Ma è la musica che è scarsa assai. Qui pare di procedere "per formula", con le caratteristiche ormai note a diventare maniera. Non c'è un'innovazione, un colpo d'ala, e le "novità", in primis un'accentuazione ritmica caraibico-latina, sono poca cosa. Non è un (supposto) problema di "eccessiva eterogeneità" a fregare l'album (la grande varietà non è certo una novità per gli album della McKay!), ma la sua estrema superficialità. I musicisti sono di qualità variabile - dopo tanto tempo risentiamo il basso di Bob Glaub, tra i batteristi e chitarristi c'è gente dal suono atroce - ma non sarebbe giusto dare la colpa alla manovalanza: il materiale, non eccelso, è configurato per mettere in evidenza la voce, che è sempre bella ma che si trova costretta in un quadro angusto che in sede organizzativa la stessa cantante ha contribuito a creare.

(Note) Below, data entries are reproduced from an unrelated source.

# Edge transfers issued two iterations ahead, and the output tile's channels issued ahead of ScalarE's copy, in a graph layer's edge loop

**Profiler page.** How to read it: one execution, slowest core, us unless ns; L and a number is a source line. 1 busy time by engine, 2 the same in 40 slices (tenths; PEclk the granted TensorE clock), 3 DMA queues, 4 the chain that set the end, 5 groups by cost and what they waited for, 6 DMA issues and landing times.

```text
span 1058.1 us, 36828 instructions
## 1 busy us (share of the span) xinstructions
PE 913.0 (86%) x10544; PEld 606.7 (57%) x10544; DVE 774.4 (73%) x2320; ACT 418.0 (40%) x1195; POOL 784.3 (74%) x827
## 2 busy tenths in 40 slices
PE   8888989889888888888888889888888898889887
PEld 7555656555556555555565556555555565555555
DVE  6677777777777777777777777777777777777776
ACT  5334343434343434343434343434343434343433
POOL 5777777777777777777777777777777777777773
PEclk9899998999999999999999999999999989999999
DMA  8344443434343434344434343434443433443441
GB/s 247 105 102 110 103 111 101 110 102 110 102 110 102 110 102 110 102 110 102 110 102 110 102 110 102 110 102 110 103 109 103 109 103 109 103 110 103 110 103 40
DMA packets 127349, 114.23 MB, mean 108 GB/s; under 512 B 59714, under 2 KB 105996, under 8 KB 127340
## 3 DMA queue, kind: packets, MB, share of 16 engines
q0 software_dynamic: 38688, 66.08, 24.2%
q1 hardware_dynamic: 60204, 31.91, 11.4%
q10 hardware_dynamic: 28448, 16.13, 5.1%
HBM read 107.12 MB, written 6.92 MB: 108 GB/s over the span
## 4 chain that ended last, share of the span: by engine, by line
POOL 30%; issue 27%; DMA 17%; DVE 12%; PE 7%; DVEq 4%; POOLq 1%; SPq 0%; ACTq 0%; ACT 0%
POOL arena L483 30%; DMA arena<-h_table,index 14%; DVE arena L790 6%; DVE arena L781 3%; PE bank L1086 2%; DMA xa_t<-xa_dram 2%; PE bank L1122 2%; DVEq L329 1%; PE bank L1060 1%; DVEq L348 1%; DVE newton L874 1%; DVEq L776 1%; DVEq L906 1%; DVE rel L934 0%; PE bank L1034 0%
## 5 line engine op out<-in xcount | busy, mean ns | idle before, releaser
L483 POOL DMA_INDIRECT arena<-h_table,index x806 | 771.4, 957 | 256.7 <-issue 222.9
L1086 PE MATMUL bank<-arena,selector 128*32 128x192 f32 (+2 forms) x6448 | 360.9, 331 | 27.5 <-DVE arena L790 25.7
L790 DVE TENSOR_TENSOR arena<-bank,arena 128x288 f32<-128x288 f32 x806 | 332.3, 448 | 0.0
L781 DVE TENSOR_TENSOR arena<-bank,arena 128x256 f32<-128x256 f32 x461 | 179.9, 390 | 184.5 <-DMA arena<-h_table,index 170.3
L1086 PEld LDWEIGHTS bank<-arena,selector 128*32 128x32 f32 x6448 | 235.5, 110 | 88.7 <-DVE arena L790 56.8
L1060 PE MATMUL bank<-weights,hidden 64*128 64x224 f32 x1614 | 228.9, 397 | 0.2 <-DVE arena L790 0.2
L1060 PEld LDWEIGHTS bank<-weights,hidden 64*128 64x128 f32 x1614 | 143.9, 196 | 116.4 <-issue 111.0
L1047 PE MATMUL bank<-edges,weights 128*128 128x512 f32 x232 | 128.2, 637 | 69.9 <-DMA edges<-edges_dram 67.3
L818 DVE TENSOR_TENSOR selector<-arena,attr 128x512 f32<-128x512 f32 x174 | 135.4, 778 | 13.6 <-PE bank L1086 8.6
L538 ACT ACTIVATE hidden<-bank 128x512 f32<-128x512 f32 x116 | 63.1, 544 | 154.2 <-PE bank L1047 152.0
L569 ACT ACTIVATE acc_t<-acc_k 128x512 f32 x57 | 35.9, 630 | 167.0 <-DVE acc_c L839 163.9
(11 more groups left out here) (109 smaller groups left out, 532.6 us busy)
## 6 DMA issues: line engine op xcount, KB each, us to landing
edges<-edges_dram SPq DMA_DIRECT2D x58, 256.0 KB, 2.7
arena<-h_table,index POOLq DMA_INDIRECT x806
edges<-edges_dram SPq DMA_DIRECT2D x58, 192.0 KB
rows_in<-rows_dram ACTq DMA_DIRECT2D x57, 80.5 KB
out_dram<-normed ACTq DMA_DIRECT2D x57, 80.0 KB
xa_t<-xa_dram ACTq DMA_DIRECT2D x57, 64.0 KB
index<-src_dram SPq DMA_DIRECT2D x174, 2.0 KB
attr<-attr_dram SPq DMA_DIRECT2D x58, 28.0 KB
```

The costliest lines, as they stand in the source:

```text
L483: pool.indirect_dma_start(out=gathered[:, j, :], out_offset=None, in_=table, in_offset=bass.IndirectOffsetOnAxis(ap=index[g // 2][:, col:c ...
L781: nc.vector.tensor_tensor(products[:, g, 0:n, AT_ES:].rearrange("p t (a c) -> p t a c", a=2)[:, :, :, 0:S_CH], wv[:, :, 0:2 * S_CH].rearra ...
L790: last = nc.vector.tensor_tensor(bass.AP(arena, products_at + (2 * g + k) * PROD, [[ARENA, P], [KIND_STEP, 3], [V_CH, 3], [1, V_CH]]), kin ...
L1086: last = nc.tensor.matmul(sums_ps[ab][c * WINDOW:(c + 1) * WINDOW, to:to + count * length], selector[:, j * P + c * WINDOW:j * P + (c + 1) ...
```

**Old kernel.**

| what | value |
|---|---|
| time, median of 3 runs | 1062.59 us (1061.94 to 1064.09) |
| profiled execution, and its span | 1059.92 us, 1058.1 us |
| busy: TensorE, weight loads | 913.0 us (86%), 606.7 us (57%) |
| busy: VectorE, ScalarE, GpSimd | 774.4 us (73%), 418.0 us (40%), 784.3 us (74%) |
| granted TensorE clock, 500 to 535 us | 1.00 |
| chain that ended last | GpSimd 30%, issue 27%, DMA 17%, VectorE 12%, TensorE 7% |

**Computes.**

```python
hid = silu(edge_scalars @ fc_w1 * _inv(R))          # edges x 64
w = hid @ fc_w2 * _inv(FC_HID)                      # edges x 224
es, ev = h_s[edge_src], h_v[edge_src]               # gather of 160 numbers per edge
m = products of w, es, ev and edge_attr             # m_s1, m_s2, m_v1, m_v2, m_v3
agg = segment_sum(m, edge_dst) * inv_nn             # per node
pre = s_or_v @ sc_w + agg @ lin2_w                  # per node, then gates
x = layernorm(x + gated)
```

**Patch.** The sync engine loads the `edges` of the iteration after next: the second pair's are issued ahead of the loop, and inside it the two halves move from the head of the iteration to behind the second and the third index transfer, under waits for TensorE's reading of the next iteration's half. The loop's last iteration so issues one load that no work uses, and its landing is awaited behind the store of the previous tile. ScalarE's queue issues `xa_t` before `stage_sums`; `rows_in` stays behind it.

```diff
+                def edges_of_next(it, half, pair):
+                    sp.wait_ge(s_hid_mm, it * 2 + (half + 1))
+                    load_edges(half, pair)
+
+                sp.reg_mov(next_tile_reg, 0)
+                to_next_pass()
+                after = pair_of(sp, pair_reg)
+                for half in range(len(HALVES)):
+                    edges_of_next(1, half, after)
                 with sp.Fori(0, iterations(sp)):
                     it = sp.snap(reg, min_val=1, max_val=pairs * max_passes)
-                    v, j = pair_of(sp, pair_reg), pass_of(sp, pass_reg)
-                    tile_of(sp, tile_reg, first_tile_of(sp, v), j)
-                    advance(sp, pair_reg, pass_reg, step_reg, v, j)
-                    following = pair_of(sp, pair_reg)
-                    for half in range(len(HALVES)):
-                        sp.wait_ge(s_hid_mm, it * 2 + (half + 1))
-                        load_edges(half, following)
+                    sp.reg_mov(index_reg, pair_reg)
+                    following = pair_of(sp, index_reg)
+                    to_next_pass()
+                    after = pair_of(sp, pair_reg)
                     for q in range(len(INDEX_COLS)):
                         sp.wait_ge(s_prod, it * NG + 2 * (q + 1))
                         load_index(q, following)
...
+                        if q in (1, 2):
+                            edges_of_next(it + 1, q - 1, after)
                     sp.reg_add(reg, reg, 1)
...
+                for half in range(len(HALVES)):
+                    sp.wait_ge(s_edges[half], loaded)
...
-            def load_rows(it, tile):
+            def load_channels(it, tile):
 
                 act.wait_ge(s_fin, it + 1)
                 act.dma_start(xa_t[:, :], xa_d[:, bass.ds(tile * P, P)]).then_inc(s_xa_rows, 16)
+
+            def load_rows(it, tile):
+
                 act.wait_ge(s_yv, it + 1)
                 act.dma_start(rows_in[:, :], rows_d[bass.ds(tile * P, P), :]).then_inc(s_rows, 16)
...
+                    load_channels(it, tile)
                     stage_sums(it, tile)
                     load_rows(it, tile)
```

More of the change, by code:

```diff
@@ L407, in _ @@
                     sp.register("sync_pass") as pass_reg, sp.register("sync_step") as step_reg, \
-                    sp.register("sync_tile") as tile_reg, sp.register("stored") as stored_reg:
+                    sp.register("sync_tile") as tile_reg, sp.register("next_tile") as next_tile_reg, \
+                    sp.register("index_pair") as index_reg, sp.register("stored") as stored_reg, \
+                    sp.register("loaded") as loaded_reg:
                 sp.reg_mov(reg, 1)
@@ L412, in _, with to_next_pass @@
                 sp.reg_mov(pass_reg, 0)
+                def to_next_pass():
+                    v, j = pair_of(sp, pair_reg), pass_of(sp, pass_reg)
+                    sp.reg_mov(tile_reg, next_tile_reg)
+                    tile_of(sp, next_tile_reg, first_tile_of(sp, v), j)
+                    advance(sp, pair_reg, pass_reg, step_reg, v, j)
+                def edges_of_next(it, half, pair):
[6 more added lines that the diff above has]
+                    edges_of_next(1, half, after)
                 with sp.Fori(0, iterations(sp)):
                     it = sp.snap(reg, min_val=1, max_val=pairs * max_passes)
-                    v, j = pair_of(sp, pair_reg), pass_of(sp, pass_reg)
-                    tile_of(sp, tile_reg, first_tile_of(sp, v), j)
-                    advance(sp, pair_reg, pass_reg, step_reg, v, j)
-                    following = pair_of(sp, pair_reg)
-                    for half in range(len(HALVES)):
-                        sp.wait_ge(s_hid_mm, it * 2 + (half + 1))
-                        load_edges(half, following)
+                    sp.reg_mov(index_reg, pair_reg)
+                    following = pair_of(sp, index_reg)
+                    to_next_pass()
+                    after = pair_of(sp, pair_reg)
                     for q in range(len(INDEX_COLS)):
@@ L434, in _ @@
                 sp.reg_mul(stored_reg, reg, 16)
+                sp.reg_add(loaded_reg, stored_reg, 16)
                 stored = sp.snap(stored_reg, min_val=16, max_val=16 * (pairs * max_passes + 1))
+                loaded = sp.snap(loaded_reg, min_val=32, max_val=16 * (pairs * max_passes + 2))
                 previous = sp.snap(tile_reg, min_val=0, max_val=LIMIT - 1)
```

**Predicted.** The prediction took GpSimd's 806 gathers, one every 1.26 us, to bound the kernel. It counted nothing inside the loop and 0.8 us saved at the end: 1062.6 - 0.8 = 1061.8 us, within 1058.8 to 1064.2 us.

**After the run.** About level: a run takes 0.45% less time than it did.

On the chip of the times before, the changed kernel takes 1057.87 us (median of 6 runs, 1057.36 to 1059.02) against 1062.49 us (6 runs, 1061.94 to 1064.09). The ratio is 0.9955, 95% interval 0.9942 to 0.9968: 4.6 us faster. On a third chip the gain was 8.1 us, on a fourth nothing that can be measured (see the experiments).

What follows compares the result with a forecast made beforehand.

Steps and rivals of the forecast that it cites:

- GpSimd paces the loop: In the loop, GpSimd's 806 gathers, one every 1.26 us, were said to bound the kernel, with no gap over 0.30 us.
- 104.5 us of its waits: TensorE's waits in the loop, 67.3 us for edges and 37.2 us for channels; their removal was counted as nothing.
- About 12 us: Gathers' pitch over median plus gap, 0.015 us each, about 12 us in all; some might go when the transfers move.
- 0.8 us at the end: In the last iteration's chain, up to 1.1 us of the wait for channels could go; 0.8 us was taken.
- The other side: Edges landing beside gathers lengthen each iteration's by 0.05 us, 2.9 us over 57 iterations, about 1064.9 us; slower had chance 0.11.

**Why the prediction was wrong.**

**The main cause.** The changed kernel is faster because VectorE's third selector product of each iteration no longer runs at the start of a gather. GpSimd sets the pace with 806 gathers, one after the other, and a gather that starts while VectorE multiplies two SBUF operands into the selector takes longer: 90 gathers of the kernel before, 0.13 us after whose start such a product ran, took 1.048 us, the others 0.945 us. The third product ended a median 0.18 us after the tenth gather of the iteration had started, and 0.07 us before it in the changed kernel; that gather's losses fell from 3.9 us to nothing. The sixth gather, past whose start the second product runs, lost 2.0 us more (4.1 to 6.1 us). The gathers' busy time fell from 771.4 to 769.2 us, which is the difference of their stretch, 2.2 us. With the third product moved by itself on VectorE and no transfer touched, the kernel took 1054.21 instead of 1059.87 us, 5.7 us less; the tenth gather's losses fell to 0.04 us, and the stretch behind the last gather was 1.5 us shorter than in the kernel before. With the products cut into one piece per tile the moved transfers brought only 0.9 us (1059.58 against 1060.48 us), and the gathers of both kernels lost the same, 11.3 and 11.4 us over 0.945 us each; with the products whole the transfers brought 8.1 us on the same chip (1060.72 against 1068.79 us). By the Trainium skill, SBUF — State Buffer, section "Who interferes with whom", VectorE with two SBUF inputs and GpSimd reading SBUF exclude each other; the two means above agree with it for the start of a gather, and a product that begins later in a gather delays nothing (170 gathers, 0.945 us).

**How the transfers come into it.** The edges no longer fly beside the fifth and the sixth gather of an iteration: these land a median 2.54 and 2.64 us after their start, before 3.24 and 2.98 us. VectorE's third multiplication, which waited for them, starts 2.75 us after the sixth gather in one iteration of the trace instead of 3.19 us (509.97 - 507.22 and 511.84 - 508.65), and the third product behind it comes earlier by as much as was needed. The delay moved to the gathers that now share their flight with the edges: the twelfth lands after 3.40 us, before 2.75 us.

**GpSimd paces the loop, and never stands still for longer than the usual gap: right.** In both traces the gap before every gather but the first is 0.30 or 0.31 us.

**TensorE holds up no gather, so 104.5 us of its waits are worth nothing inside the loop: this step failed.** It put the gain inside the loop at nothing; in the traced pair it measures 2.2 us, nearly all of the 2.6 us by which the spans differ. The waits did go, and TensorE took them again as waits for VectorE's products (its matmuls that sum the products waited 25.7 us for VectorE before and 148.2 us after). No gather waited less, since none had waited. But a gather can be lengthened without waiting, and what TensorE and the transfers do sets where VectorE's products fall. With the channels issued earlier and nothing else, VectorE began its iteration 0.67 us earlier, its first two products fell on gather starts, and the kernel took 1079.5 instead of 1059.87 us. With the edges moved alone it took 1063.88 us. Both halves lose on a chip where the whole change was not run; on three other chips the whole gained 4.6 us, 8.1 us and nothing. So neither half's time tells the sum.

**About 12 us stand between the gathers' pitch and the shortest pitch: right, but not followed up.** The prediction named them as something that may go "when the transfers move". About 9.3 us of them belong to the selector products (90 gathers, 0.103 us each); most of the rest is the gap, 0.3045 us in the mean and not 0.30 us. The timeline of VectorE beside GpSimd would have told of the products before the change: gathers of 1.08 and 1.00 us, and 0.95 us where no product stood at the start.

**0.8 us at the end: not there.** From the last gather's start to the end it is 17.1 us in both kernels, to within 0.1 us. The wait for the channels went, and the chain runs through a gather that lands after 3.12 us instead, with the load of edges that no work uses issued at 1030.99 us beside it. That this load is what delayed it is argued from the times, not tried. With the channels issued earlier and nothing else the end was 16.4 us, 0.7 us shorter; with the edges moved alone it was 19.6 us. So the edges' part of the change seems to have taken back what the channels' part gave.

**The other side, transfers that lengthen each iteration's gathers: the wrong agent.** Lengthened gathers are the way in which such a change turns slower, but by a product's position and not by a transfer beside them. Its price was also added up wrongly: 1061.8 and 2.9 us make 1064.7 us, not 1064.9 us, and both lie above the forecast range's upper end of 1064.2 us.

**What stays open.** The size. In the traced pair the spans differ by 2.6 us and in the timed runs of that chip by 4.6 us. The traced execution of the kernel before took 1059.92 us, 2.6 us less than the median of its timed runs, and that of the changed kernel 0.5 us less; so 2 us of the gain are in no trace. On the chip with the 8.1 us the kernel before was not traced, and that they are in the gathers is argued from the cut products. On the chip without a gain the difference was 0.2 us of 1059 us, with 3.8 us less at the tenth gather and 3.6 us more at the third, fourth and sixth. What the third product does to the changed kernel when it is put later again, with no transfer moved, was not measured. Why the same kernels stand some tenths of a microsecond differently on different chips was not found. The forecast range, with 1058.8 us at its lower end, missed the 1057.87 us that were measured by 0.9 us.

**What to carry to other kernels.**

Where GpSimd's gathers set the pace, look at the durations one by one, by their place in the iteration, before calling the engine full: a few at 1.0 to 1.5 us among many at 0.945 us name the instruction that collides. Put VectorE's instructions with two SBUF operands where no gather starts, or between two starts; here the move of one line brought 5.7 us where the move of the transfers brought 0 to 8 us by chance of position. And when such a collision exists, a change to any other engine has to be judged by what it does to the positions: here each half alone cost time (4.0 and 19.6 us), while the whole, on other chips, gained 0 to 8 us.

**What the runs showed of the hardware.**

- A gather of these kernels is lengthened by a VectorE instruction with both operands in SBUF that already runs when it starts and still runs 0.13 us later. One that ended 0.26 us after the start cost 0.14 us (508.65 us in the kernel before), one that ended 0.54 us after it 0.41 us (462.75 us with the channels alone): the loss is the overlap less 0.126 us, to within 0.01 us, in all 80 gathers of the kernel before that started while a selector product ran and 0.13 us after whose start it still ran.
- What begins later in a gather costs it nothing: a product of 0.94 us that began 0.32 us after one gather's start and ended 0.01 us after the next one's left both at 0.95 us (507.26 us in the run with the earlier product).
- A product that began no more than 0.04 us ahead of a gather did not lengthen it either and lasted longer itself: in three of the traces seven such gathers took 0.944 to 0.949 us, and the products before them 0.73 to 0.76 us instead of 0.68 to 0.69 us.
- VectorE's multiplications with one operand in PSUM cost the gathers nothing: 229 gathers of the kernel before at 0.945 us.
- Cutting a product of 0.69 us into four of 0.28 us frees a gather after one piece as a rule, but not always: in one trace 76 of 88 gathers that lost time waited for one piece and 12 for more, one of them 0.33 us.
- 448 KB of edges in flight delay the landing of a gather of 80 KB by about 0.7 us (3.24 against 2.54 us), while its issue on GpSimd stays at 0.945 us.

Bruise In The Sky è l'atroce apertura di cui s'è detto. Adios è il melodico brano per voce e ukelele, ballad serena. Caribbean Time è un reggae con rimshot in evidenza, spigliato; sax e clarinetto, funzionali, sono della stessa McKay. Please è una rilassata ballad vocale in ¾ con ukelele, loop di batteria, sax e synth, un po' Broadway, con finta chitarra solista; suona come un demo!, ed è alquanto simile a cose registrate al Lofish Studio pubblicate su Pretty Little Head.

Beneath The Underdog è uno spigliato calypso con buon basso di Bob Glaub. "I've gotta exorcise your spirit from my soul", Dispossessed è un brano che sfiora pericolosamente il "pastiche", con contributo latino di tromba, sassofono e voci di Willie Murillo e Mark Wisher, che ne hanno anche curato l'arrangiamento. La stessa cosa avviene per ¡Bodega!, cha-cha-cha per Broadway con forti tinte mariachi. In mezzo, la melodica e pianistica Portal, che sarebbe stata solo un episodio minore sugli album precedenti, qui rifulge grazie a cotanta compagnia.

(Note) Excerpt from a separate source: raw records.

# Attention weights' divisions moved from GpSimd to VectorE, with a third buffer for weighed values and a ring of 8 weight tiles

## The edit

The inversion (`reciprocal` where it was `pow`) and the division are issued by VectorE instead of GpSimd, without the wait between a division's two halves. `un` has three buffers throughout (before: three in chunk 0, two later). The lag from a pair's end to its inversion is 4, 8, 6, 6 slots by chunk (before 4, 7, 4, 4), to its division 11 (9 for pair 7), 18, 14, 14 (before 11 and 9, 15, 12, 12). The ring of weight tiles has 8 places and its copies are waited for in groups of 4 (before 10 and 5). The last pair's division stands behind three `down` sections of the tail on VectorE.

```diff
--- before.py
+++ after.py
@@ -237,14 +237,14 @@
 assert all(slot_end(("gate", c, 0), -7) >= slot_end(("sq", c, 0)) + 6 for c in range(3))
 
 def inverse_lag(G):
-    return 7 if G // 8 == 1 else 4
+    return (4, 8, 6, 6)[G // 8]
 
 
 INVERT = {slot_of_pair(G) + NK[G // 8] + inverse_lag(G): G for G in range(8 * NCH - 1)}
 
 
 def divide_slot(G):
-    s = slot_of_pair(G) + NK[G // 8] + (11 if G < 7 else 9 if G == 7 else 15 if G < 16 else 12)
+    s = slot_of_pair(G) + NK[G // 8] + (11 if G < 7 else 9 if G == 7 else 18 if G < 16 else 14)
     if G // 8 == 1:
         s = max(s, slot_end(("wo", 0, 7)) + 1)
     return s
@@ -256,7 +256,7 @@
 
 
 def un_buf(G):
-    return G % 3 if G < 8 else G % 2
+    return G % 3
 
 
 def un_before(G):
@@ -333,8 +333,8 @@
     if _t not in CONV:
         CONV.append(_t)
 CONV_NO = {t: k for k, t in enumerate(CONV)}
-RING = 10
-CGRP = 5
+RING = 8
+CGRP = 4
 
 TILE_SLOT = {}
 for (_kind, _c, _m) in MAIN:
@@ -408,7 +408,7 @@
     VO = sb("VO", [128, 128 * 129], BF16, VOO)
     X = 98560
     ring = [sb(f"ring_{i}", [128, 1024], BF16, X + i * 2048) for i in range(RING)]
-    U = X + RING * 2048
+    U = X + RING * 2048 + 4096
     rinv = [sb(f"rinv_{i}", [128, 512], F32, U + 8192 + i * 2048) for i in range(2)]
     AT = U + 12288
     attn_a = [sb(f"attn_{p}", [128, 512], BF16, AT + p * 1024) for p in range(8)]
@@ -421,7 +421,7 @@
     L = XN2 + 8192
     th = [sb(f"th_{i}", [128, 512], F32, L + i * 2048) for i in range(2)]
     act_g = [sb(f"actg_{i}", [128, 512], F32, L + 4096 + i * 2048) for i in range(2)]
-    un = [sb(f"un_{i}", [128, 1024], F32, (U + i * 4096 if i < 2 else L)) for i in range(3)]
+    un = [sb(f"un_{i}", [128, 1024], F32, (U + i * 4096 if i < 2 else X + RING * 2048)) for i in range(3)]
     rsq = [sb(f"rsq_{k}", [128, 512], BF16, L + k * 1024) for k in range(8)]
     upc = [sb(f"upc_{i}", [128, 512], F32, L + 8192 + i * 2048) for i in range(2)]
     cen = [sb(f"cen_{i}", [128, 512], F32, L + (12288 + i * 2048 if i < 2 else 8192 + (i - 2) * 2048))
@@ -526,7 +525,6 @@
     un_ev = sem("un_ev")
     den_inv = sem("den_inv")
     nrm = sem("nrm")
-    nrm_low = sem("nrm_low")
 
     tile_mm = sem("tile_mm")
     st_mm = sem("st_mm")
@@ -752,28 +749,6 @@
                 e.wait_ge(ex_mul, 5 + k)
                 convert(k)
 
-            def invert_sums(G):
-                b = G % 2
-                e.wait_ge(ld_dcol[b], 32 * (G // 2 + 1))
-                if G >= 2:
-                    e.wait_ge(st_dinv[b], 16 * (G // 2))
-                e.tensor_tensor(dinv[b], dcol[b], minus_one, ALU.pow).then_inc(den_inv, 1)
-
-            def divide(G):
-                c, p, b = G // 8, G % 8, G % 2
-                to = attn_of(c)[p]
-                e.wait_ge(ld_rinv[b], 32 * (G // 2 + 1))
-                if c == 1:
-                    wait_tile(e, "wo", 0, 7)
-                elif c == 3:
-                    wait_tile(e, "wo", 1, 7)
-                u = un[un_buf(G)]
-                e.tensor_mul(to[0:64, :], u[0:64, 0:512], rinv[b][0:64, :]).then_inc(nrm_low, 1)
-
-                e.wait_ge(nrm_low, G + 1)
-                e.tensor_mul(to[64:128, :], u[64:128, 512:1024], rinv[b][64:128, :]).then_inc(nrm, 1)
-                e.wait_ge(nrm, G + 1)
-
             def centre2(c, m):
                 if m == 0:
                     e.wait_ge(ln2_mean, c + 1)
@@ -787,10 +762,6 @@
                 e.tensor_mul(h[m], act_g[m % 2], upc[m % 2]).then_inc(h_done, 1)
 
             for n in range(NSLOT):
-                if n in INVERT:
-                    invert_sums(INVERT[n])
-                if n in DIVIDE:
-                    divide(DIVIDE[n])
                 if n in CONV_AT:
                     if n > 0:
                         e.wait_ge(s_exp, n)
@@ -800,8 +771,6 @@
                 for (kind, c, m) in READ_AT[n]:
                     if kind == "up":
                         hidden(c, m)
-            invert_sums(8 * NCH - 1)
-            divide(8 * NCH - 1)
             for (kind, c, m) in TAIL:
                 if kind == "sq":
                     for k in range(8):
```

Orribile sassofono per Coobasa Blues, brano che in virtù di un'accentuata monotonia pare interminabile. No Equality sveglia dal sonno, con swing R&B, sax e arrangiamento di Paul Holderbaum, tromba sordinata, buon basso, ottime voci, piano non accreditato.

Sorpresa: Absolute Elsewhere sembra venire da un altro mondo (o per meglio dire dalle session di Obligatory Villagers): marimba, melodia meno accomodante a voci multiple, potente sezione fiati, uscita solista di tromba, sax tenore, ottima ritmica. Unknown Reggae è un altro brano reggae, ma stavolta il risultato è più fresco e spontaneo; però "si siede", risultando troppo lungo. Violino, tromba, trombone, tuba, sassofono, batteria, piano e voce, per l'aria "anni quaranta" di Bluebird, registrata dal vivo.

Abbiamo cercato sul vocabolario la parola "compromesso":

a) un accordo su una disputa raggiunto grazie al fatto che ciascuna parte fa delle concessioni;

b) uno stato di mezzo tra opinioni o azioni in conflitto raggiunto grazie a concessioni o modifiche;

c) l'accettazione di standard più bassi di quanto sarebbe desiderabile; interessante l'esempio che viene fatto: il sessismo dovrebbe essere affrontato senza compromessi; ma anche l'accettazione di standard più bassi nell'arte ci pare un compromesso da evitare.